# WHAT YOU ARE ASKED TO DO
Your answer should consist of the lines holding "const", copied from the material below.

# DATA EXTRACTS
—————

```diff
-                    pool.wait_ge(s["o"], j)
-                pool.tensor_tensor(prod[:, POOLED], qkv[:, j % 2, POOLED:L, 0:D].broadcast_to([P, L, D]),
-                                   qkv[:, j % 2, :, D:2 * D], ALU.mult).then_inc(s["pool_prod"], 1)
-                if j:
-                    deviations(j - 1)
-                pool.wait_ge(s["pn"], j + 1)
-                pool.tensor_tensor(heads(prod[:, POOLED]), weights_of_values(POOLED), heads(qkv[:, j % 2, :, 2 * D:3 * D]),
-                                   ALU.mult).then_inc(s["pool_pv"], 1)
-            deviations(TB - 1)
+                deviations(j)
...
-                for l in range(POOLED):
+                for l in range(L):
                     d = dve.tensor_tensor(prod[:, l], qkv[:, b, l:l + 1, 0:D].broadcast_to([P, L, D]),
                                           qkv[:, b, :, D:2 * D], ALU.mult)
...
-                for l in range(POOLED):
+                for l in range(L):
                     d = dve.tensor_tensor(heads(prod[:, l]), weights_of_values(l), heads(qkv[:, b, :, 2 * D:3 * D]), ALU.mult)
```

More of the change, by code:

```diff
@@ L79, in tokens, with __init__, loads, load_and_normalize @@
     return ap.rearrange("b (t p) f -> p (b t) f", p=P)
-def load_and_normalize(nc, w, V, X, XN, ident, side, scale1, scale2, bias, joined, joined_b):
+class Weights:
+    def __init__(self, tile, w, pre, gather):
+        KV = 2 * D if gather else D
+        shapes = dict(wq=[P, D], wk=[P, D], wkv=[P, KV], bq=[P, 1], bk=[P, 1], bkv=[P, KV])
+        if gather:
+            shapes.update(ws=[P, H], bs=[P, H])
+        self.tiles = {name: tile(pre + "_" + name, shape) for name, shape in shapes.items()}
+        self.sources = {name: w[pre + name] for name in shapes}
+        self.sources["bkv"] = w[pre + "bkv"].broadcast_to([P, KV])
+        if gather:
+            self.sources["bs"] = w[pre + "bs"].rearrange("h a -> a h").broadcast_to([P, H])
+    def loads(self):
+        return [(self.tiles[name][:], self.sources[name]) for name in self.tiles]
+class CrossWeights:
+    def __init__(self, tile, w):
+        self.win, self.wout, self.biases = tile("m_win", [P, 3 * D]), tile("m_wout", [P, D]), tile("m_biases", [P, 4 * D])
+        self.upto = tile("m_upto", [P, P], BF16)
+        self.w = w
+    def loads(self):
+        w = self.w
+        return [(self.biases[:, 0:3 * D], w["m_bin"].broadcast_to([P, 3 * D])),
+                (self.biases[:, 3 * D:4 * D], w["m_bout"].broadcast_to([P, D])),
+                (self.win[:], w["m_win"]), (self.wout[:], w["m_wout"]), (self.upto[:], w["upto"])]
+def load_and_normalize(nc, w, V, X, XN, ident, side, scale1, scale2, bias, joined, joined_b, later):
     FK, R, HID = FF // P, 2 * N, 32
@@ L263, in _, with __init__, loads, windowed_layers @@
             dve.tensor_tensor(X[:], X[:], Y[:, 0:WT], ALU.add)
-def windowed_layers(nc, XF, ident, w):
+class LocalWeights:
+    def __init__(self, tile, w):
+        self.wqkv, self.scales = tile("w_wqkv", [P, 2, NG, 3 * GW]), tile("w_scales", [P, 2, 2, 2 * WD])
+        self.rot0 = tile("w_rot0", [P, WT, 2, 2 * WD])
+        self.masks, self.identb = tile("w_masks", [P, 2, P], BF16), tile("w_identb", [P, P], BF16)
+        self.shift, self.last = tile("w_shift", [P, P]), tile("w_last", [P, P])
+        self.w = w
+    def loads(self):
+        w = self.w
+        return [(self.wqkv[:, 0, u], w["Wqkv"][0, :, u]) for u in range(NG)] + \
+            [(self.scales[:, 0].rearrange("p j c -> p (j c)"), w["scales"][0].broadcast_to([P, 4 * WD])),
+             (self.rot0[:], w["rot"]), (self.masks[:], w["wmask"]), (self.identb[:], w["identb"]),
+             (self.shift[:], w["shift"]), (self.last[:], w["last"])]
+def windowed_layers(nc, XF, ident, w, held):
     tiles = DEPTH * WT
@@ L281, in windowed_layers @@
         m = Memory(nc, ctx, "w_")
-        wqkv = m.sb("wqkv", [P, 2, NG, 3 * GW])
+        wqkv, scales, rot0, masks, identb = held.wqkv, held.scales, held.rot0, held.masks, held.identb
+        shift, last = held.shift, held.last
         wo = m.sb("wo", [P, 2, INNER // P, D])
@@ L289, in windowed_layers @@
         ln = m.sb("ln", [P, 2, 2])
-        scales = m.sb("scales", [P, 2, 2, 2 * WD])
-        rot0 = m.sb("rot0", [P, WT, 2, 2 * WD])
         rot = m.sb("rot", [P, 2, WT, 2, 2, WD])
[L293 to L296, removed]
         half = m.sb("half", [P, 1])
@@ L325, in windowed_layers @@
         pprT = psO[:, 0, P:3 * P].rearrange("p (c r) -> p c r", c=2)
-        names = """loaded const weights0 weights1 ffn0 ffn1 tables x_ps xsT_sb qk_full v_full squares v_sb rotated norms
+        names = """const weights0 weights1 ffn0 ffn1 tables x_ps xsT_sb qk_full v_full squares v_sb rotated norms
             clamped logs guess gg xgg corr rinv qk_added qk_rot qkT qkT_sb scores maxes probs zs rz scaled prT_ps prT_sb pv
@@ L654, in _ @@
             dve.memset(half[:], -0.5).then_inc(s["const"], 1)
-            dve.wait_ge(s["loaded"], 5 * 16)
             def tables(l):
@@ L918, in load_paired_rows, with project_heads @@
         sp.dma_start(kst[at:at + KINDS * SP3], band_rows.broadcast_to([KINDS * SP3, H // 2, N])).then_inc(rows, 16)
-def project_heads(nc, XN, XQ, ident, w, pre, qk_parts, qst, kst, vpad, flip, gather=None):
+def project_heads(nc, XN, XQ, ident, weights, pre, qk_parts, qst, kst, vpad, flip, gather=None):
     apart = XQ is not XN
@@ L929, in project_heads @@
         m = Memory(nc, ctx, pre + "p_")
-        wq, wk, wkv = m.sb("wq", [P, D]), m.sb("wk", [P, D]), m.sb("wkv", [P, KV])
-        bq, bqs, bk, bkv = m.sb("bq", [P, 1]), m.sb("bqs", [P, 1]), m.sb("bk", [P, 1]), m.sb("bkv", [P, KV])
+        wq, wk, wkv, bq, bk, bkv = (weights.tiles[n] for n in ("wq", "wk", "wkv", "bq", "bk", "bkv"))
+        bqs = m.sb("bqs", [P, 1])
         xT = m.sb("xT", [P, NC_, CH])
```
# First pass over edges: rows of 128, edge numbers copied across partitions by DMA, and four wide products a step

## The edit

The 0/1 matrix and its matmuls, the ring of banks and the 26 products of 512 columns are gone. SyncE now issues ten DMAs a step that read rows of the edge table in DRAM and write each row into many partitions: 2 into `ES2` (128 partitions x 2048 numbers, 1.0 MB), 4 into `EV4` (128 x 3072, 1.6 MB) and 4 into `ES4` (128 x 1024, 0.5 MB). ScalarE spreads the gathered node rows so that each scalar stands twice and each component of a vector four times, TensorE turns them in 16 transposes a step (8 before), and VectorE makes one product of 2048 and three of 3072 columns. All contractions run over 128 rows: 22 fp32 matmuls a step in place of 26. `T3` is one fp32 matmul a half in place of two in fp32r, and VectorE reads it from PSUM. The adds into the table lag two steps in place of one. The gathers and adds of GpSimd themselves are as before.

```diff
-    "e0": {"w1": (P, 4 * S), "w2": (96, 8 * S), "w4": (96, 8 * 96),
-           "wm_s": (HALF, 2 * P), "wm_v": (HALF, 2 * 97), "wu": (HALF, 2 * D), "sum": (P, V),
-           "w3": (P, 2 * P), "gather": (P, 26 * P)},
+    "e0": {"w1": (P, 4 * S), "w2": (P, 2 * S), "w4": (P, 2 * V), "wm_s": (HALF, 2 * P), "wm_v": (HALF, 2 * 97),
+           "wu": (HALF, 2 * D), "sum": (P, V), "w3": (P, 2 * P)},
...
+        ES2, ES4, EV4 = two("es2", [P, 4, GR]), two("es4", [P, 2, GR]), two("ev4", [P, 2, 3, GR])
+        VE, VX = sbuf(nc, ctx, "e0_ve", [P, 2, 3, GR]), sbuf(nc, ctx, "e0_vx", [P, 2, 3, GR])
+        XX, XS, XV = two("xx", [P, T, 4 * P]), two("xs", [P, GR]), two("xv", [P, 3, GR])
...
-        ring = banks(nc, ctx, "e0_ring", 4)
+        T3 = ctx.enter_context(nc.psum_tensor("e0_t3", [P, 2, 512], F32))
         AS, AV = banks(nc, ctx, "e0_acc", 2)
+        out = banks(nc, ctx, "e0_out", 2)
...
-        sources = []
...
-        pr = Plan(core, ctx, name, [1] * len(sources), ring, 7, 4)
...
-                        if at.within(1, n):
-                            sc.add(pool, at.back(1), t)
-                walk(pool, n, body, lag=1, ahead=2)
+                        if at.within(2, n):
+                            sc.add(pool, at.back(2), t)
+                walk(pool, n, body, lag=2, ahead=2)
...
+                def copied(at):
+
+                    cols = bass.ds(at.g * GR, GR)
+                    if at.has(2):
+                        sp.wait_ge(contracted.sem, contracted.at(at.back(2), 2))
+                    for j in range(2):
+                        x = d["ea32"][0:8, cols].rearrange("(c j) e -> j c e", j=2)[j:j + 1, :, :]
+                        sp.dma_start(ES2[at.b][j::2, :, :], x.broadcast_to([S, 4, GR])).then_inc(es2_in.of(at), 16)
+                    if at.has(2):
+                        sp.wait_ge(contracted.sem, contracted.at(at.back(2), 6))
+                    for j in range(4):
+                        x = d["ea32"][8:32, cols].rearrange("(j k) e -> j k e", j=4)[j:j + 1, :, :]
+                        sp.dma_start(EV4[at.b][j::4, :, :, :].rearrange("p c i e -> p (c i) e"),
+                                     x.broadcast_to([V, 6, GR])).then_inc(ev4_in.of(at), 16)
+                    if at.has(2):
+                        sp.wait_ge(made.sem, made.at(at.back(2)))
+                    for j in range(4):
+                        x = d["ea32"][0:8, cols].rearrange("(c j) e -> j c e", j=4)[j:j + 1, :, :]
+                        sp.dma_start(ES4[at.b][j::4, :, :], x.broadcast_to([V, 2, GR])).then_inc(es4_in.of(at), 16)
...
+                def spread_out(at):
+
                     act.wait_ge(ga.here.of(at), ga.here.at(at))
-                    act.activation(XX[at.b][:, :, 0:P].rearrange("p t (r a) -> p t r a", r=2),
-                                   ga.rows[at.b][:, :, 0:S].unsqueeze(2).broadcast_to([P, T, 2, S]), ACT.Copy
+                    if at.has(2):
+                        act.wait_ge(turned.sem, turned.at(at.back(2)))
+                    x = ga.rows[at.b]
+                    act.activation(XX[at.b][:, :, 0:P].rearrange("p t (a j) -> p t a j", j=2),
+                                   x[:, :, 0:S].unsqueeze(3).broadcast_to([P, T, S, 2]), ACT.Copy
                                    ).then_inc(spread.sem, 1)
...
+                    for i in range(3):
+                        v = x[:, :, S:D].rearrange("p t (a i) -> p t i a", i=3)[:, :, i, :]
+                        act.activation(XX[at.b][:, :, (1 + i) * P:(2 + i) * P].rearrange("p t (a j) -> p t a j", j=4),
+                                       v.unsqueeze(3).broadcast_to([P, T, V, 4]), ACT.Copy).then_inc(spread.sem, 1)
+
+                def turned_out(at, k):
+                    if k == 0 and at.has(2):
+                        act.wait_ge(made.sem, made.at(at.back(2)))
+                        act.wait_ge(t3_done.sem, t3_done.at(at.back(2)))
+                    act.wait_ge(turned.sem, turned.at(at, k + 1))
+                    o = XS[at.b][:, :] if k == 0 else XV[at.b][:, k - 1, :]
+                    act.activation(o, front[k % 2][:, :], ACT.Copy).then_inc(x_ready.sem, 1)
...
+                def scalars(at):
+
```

—————

# SOLUTION FOR THIS EXERCISE
-        names = """loaded const weights0 weights1 ffn0 ffn1 tables x_ps xsT_sb qk_full v_full squares v_sb rotated norms
+        names = """const weights0 weights1 ffn0 ffn1 tables x_ps xsT_sb qk_full v_full squares v_sb rotated norms
             dve.memset(half[:], -0.5).then_inc(s["const"], 1)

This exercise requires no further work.